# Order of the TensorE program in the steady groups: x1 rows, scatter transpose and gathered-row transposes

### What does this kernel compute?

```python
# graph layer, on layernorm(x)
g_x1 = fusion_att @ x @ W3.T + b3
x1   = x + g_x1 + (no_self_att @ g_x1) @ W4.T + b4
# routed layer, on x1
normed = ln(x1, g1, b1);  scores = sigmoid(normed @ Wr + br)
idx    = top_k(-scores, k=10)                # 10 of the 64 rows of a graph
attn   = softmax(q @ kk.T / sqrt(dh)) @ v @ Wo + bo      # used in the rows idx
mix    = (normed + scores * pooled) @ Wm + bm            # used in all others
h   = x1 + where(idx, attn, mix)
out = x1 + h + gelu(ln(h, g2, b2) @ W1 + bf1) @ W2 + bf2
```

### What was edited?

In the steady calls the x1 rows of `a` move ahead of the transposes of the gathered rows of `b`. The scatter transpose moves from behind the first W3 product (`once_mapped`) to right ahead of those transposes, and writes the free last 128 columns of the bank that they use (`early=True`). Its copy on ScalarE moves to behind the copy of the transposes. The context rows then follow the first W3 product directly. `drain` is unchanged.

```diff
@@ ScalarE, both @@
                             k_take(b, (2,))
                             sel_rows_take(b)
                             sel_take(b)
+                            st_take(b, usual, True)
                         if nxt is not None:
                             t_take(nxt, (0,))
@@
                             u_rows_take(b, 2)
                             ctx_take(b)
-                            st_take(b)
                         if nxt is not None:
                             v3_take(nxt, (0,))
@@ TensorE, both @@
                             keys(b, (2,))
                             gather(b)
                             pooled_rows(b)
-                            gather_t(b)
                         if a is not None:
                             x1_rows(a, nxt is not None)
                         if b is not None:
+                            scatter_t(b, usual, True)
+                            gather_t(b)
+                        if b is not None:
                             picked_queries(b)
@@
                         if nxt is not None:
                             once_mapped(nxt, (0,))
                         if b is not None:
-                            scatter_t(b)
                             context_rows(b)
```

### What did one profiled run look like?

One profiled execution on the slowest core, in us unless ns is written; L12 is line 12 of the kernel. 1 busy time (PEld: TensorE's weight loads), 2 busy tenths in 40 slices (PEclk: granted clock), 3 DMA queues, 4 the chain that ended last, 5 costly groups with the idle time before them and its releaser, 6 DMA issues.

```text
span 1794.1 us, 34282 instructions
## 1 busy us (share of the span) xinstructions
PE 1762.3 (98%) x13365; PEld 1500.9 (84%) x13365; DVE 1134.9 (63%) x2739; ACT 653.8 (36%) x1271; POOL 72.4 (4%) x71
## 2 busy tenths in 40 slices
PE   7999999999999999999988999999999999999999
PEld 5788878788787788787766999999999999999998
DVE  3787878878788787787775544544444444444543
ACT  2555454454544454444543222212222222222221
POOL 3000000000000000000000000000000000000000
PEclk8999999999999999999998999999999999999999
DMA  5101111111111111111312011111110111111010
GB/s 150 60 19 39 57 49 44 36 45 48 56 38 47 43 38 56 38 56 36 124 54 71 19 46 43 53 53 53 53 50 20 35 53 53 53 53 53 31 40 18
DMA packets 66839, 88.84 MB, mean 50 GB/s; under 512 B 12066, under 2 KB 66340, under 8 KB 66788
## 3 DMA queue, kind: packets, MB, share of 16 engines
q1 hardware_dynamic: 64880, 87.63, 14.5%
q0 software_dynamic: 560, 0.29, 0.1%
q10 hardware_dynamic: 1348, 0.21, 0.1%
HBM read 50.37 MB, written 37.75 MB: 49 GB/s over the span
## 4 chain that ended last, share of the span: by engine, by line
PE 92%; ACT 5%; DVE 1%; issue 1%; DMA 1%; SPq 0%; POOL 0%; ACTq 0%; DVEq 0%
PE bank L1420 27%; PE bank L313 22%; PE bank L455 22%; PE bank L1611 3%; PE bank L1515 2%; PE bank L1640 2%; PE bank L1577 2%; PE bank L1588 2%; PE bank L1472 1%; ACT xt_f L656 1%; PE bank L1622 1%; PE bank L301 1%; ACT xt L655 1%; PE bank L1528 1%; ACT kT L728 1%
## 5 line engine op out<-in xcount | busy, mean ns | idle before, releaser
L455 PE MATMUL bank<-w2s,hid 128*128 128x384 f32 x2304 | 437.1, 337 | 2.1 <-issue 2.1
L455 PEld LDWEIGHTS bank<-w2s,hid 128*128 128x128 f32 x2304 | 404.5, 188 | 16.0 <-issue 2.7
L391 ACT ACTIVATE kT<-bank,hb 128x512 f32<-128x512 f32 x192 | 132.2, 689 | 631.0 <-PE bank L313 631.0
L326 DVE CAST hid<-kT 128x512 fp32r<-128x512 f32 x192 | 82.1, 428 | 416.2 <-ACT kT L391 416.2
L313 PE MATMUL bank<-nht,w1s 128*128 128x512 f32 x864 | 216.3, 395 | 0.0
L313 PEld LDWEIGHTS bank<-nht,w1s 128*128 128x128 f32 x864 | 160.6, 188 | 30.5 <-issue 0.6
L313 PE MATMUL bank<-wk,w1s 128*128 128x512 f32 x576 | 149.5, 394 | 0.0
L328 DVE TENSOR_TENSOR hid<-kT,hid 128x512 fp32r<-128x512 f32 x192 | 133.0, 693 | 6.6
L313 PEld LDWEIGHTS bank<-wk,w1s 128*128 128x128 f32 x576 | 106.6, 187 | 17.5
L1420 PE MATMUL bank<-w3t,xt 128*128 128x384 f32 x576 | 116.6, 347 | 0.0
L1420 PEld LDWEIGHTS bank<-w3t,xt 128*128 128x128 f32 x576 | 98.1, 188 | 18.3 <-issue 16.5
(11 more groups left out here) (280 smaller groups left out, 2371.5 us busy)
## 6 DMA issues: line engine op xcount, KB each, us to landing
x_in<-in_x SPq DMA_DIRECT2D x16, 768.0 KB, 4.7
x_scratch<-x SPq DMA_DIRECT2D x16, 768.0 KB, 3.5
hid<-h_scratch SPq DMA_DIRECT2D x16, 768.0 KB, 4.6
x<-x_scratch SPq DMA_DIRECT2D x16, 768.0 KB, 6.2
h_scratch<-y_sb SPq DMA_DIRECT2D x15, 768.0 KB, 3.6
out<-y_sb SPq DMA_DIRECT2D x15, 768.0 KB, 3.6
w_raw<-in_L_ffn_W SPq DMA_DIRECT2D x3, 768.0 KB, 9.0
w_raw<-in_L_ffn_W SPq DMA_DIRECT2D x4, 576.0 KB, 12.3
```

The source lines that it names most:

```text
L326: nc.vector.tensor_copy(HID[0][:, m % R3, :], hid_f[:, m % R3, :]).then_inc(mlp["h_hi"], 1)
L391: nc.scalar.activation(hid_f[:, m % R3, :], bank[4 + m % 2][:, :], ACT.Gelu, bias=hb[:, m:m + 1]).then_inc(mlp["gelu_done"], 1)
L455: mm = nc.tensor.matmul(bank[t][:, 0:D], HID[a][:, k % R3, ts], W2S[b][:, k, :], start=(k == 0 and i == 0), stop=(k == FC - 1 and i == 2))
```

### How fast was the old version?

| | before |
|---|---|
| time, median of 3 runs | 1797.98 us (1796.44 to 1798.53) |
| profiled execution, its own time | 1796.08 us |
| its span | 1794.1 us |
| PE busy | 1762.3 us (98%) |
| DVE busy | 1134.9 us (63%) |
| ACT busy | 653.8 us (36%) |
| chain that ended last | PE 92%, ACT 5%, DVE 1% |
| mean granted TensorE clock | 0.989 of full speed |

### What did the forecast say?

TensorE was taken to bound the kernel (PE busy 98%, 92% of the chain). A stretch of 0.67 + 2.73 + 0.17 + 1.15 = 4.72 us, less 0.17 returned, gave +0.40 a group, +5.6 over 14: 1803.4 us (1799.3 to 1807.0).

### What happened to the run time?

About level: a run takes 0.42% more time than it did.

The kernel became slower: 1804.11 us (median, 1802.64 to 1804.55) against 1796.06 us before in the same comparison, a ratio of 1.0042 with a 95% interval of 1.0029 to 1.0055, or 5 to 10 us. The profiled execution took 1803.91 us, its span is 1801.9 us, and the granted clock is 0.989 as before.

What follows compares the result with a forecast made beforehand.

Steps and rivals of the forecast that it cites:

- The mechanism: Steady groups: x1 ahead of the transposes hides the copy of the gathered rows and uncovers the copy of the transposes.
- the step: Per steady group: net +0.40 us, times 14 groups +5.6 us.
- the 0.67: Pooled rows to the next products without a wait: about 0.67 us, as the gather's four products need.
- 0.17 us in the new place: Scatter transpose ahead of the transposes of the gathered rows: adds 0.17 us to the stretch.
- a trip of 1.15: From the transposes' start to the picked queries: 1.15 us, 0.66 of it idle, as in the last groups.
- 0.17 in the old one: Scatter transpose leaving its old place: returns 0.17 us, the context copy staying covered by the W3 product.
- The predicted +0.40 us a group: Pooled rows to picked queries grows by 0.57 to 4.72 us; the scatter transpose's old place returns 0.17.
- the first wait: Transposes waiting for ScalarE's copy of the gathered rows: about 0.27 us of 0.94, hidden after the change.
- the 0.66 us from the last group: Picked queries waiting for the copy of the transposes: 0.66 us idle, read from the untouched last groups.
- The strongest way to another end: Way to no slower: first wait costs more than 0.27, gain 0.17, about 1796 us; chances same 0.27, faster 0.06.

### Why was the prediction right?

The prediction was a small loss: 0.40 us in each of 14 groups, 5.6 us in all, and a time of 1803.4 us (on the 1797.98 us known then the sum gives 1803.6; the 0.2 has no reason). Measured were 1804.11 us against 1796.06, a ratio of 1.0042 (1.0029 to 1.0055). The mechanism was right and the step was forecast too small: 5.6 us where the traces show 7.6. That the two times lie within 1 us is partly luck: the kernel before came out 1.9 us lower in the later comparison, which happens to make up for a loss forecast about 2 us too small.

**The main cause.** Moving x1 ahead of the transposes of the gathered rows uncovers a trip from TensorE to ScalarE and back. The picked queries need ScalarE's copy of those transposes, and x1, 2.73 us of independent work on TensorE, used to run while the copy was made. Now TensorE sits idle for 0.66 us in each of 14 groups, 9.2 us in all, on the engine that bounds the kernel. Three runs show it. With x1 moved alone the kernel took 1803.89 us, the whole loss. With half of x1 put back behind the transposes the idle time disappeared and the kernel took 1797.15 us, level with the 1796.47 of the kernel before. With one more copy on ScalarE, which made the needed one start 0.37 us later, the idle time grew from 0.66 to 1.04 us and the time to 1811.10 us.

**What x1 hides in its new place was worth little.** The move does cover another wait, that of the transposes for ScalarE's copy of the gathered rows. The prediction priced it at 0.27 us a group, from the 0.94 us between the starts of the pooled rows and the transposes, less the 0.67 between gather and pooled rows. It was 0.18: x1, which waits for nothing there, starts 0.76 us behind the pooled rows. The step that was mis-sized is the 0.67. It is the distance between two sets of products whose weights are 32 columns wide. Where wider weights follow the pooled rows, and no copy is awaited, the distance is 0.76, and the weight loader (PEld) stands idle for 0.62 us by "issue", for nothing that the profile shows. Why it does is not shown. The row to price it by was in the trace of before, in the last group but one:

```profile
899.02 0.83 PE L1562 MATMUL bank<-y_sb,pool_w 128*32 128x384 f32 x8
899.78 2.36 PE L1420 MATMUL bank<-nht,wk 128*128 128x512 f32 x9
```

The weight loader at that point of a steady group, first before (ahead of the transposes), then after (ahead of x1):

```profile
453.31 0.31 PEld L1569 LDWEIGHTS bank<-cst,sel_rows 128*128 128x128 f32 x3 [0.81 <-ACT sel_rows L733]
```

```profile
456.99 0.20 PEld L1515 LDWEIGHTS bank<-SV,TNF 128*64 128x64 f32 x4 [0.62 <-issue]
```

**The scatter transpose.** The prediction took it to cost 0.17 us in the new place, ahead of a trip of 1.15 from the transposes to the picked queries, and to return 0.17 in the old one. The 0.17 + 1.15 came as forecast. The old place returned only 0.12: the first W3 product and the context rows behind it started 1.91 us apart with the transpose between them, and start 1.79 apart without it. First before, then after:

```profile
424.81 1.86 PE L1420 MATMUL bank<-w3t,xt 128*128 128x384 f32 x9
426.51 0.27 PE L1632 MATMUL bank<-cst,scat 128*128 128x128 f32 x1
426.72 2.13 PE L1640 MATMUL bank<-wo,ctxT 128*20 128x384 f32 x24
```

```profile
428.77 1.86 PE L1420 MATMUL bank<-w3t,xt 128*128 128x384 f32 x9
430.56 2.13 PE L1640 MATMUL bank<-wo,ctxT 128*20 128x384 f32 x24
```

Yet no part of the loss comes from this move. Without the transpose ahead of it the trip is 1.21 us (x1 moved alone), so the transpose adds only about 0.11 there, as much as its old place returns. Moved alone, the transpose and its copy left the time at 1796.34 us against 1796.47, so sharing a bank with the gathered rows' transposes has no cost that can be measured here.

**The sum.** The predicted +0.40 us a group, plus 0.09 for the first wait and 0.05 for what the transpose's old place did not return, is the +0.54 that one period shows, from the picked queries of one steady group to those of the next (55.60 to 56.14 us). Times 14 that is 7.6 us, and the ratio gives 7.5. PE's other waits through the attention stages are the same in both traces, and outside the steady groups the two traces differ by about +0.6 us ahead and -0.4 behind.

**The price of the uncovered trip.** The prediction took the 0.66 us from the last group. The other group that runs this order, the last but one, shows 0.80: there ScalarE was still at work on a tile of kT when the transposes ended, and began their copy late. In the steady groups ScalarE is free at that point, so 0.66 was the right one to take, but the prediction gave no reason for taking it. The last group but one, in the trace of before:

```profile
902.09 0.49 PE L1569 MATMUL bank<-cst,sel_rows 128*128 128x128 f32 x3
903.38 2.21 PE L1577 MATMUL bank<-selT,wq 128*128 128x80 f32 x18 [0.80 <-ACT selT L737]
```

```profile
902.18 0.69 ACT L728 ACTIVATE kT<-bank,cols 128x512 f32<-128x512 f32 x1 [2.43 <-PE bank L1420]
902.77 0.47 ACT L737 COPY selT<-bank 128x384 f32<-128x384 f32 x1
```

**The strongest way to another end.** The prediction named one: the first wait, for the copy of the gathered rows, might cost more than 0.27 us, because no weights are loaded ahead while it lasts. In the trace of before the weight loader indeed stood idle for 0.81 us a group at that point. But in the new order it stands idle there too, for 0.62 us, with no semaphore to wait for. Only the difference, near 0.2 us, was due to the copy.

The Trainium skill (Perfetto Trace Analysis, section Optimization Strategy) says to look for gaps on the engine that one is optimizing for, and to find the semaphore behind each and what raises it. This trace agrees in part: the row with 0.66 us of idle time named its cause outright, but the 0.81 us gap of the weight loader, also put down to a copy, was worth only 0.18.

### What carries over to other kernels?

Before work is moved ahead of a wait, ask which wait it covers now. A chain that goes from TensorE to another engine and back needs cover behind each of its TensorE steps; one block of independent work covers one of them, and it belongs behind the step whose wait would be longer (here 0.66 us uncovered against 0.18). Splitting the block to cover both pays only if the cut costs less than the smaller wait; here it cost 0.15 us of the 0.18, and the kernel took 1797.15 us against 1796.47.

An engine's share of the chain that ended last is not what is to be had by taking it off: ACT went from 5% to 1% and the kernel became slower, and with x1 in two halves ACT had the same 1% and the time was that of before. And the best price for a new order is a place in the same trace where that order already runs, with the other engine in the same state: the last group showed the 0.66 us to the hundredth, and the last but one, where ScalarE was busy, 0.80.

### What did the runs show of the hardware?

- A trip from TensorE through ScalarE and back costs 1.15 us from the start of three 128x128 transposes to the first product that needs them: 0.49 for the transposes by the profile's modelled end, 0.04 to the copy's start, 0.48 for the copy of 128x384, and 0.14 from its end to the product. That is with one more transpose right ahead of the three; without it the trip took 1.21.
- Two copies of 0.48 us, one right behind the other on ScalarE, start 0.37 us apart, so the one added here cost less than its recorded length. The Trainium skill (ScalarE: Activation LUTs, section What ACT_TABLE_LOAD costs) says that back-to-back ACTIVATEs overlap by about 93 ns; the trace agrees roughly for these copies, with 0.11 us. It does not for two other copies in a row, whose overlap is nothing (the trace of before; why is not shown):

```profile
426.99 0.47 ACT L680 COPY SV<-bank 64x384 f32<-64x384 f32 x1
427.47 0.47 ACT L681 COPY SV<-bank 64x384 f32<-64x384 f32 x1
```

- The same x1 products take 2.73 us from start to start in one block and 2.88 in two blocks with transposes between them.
- - -
Repeat the entries above verbatim, but only from the line that has "- the first" down to the line that has "to 1811.10 us.", inclusive.

Answer below:
- the first wait: Transposes waiting for ScalarE's copy of the gathered rows: about 0.27 us of 0.94, hidden after the change.
- the 0.66 us from the last group: Picked queries waiting for the copy of the transposes: 0.66 us idle, read from the untouched last groups.
- The strongest way to another end: Way to no slower: first wait costs more than 0.27, gain 0.17, about 1796 us; chances same 0.27, faster 0.06.

### Why was the prediction right?

The prediction was a small loss: 0.40 us in each of 14 groups, 5.6 us in all, and a time of 1803.4 us (on the 1797.98 us known then the sum gives 1803.6; the 0.2 has no reason). Measured were 1804.11 us against 1796.06, a ratio of 1.0042 (1.0029 to 1.0055). The mechanism was right and the step was forecast too small: 5.6 us where the traces show 7.6. That the two times lie within 1 us is partly luck: the kernel before came out 1.9 us lower in the later comparison, which happens to make up for a loss forecast about 2 us too small.

**The main cause.** Moving x1 ahead of the transposes of the gathered rows uncovers a trip from TensorE to ScalarE and back. The picked queries need ScalarE's copy of those transposes, and x1, 2.73 us of independent work on TensorE, used to run while the copy was made. Now TensorE sits idle for 0.66 us in each of 14 groups, 9.2 us in all, on the engine that bounds the kernel. Three runs show it. With x1 moved alone the kernel took 1803.89 us, the whole loss. With half of x1 put back behind the transposes the idle time disappeared and the kernel took 1797.15 us, level with the 1796.47 of the kernel before. With one more copy on ScalarE, which made the needed one start 0.37 us later, the idle time grew from 0.66 to 1.04 us and the time to 1811.10 us.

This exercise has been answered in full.